Smart Engine

🌟 This engine is available through Oban.Pro

The SmartEngine enables truly global concurrency and global rate limiting by handling demand at the queue level, without any conflict or churn. The engine uses centralized producer records to coordinate with minimal load on the database.

Engines are callback modules that coordinate how queue producers handle demand and interact the database.

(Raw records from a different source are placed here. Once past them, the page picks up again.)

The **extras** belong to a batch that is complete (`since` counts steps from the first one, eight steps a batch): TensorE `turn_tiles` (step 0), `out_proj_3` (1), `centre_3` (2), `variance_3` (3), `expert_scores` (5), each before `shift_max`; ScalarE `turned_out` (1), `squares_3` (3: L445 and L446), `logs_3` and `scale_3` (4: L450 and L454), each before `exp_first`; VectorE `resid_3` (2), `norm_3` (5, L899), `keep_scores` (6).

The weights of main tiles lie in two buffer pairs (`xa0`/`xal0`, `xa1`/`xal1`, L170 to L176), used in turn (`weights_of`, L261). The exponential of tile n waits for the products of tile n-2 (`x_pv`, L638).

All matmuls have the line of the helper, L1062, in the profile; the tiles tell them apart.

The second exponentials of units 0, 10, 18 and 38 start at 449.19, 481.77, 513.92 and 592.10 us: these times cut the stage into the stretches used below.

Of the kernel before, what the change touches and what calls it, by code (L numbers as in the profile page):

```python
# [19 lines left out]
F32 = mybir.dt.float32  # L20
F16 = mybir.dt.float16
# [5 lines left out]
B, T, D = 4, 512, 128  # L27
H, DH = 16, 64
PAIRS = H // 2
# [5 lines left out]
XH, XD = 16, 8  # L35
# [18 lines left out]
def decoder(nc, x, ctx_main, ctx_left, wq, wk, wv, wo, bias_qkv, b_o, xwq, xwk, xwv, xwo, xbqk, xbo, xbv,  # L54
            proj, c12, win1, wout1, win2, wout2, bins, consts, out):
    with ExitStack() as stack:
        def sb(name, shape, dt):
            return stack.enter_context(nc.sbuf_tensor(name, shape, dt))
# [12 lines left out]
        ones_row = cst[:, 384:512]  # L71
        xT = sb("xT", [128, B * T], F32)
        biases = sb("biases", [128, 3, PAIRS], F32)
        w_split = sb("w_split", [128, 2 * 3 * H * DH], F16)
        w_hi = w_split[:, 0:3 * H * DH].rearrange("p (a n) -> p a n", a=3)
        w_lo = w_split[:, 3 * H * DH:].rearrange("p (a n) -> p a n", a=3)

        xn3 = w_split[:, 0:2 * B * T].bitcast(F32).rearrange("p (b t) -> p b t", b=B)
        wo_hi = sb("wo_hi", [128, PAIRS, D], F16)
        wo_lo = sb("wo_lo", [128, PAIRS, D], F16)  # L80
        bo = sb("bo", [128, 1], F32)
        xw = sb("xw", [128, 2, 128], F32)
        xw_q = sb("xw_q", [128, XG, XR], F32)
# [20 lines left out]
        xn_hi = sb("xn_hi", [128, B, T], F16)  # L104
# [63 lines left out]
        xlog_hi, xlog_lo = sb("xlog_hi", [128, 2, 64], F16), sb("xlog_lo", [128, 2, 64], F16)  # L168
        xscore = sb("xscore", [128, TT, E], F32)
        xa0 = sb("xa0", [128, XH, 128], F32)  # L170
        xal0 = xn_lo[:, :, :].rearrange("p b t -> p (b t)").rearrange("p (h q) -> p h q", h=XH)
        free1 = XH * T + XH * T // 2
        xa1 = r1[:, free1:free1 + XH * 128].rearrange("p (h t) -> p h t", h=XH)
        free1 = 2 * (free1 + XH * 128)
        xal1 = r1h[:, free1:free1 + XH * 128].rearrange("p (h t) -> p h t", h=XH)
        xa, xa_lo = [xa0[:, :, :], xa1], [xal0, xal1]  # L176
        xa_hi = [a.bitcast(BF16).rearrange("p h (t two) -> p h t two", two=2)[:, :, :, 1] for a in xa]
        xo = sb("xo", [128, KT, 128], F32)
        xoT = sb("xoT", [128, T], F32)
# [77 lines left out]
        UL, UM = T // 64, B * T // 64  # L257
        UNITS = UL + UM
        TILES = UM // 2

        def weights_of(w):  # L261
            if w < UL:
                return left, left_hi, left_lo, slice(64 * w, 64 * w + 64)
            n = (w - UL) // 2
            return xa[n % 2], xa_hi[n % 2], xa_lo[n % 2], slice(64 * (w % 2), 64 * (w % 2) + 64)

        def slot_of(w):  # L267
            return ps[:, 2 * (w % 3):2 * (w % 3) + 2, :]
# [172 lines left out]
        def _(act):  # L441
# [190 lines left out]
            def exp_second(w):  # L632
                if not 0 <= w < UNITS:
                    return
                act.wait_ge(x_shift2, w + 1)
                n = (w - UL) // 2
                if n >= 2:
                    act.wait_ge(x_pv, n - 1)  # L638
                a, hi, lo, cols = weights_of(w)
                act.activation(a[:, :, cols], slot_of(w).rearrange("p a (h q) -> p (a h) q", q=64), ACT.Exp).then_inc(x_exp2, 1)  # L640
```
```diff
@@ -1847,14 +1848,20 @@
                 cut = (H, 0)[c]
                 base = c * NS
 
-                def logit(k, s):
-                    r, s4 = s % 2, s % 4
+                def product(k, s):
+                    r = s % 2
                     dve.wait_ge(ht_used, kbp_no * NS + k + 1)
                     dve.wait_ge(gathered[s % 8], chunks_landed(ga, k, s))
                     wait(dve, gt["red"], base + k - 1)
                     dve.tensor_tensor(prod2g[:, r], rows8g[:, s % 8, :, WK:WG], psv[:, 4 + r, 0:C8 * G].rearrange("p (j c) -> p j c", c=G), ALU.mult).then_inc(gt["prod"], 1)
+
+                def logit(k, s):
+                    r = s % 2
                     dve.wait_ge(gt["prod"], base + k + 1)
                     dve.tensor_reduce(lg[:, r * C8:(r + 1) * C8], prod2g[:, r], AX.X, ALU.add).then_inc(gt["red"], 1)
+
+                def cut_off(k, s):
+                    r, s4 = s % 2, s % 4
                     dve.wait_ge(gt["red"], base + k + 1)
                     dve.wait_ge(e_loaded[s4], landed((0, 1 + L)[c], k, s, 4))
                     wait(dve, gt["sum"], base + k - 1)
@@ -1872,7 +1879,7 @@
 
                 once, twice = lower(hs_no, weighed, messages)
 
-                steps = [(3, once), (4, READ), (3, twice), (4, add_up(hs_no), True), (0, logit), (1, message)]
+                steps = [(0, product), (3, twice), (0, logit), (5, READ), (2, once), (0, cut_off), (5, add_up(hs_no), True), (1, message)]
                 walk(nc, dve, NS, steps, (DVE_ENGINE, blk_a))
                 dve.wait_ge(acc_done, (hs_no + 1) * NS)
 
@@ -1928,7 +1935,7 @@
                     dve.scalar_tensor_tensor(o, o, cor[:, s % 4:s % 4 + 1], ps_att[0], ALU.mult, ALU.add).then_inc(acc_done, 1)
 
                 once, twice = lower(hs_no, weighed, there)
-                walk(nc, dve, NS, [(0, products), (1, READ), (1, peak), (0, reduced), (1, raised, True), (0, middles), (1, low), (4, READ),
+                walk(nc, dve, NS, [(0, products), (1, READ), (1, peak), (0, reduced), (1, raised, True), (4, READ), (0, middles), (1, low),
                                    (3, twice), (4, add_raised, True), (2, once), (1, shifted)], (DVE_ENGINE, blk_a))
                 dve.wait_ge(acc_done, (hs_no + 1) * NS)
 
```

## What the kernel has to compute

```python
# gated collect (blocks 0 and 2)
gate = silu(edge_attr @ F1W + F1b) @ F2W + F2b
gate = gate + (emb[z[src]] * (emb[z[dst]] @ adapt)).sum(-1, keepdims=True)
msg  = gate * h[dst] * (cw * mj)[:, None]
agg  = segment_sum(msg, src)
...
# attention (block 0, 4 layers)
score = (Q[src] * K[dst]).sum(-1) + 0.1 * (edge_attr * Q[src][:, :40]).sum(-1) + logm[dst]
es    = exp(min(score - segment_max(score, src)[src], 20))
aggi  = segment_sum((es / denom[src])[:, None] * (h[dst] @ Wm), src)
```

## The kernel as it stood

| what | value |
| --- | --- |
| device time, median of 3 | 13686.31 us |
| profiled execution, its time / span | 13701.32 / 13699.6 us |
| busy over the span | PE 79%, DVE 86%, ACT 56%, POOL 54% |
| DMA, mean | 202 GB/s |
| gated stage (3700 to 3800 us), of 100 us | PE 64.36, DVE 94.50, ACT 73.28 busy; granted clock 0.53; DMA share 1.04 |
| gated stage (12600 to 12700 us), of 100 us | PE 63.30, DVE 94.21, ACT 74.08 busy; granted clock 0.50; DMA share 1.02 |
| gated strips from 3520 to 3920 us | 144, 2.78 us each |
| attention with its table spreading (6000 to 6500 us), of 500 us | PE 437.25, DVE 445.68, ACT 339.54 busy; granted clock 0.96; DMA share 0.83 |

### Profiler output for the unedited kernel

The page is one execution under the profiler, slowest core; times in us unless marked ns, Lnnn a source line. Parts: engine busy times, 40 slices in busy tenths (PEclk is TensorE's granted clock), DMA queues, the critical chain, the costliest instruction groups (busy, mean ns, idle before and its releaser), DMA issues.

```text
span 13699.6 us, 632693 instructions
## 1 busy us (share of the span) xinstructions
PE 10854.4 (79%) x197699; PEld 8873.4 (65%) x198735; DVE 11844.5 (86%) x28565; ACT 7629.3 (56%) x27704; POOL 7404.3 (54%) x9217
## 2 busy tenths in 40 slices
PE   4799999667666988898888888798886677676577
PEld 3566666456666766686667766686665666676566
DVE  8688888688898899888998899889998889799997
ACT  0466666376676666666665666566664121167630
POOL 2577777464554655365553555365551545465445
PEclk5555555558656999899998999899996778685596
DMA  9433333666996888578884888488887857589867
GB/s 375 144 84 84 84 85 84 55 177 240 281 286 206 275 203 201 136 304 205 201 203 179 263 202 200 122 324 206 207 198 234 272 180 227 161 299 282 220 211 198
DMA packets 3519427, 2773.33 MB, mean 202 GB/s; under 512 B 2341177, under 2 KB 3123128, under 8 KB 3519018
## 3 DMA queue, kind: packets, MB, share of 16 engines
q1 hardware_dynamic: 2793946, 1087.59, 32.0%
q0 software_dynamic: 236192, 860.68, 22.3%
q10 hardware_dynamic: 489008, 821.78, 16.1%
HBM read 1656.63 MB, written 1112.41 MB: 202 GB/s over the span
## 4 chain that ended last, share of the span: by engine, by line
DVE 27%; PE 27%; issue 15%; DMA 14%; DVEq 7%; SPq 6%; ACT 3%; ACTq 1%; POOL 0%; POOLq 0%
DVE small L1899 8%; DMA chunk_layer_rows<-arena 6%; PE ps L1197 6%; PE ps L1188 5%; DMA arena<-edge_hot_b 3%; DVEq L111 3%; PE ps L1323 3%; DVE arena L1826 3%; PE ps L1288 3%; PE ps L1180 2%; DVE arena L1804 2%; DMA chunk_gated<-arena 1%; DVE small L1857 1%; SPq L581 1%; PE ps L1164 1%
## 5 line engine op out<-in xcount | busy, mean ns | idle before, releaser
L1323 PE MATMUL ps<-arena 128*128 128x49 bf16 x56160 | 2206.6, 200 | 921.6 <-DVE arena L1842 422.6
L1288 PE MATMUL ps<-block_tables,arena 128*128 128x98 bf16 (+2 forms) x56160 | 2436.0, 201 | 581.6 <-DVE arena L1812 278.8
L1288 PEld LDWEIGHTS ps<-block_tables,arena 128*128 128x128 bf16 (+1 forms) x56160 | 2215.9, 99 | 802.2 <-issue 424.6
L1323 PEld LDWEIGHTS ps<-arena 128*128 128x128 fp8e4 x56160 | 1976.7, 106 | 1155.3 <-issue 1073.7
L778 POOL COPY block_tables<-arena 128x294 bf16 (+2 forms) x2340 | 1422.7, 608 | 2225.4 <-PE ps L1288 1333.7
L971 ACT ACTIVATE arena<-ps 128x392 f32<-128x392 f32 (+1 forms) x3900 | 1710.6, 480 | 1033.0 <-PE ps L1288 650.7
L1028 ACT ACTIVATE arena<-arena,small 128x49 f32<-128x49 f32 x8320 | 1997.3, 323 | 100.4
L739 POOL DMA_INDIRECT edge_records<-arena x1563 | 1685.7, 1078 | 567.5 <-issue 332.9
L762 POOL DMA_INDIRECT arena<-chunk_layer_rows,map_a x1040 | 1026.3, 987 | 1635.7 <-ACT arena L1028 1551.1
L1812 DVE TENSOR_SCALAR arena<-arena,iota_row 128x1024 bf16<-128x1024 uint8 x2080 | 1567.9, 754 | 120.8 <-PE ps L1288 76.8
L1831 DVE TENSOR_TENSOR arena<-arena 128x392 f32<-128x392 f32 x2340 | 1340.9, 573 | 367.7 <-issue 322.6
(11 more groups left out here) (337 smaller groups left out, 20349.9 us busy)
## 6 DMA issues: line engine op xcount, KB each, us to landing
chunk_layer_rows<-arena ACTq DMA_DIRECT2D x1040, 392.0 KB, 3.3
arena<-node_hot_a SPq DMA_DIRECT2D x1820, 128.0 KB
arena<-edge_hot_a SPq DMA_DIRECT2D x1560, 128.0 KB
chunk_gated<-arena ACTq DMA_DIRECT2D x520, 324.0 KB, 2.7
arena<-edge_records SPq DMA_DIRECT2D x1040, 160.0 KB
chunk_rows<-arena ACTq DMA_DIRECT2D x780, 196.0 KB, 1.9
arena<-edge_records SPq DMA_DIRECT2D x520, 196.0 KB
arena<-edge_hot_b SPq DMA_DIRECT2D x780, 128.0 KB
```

The SmartEngine relies on producer records, stored in the oban_producers table. To start, create a migration to create an oban_producers table:

$ mix ecto.gen.migration add_oban_producers

Within the migration module:

use Ecto.Migration

defdelegate change, to: Oban.Pro.Migrations.Producers

If you have multiple Oban instances or use prefixes, you can specify the prefix and create multiple tables in one migration:

use Ecto.Migration

def change do
  Oban.Pro.Migrations.Producers.change(prefix: "special")
  Oban.Pro.Migrations.Producers.change(prefix: "private")

The Producers migration also exposes up/0 and down/0 functions if change/0 doesn't fit your usecase.

Next, update your config to use the SmartEngine:

config :my_app, Oban,
  engine: Oban.Pro.Queue.SmartEngine,

If you have multiple Oban instances you'll need to configure each one to use the SmartEngine, otherwise they'll default to the BasicEngine.

Usage and Configuration

With the SmartEngine in place you can define global concurrency limits and rate limits at the queue level. The engine supports the basic queue: limit format as well as the expanded format. Let's look at a few examples:

queues: [
  alpha: 1,
  gamma: [global_limit: 1],
  delta: [local_limit: 2, global_limit: 5],
  kappa: [local_limit: 5, rate_limit: [allowed: 30, period: {1, :minute}]],
  omega: [global_limit: 1, rate_limit: [allowed: 500, period: {1, :hour}]]
  • local_limit — This limits the number of concurrent jobs that run within a single node. Typically the global concurrency is local_limit * num_nodes. For example, with three nodes and a local limit of 10, you'll have a global limit of 30.

  • global_limit — This limits the number of concurrent jobs that run across all nodes. The queue will process at most the local limit or global limit, whichever is lower. The only way to guarantee that all connected nodes will run exactly one job concurrently is to set global_limit: 1.

  • rate_limit — This limits the number of jobs that are processed within a sliding window of time, across all nodes. Rate limiting uses counts from all other producer records for the same queue in the cluster. The limiter uses a sliding window over the configured period to accurately approximate a limit.

Without a modifier the rate_limit period is defined in seconds. You can provide a :second, :minute, :hour or :day modifier to use more intuitive values. Here are a few examples:

  • period: 30 — 30 seconds
  • period: {1, :minute} — 60 seconds
  • period: {2, :minutes} — 120 seconds
  • period: {1, :hour} — 3,600 seconds
  • period: {1, :day} —86,400 seconds

All limits stack and the queue will only fetch the minimum demand.

Implementation Notes

  • The Lifeline plugin cleans up producers that haven't been updated for 1 minute or more. When an event doesn't have any jobs to produce it will automatically "touch" the producer record to prevent deletion.

  • Queue state is stored in a producer record's meta column in the database, where you can easily check values such as the current rate limit counts.

  • Rate limiting uses an efficient sliding window algorithm to safely handle large rate periods, e.g. multiple hours or days.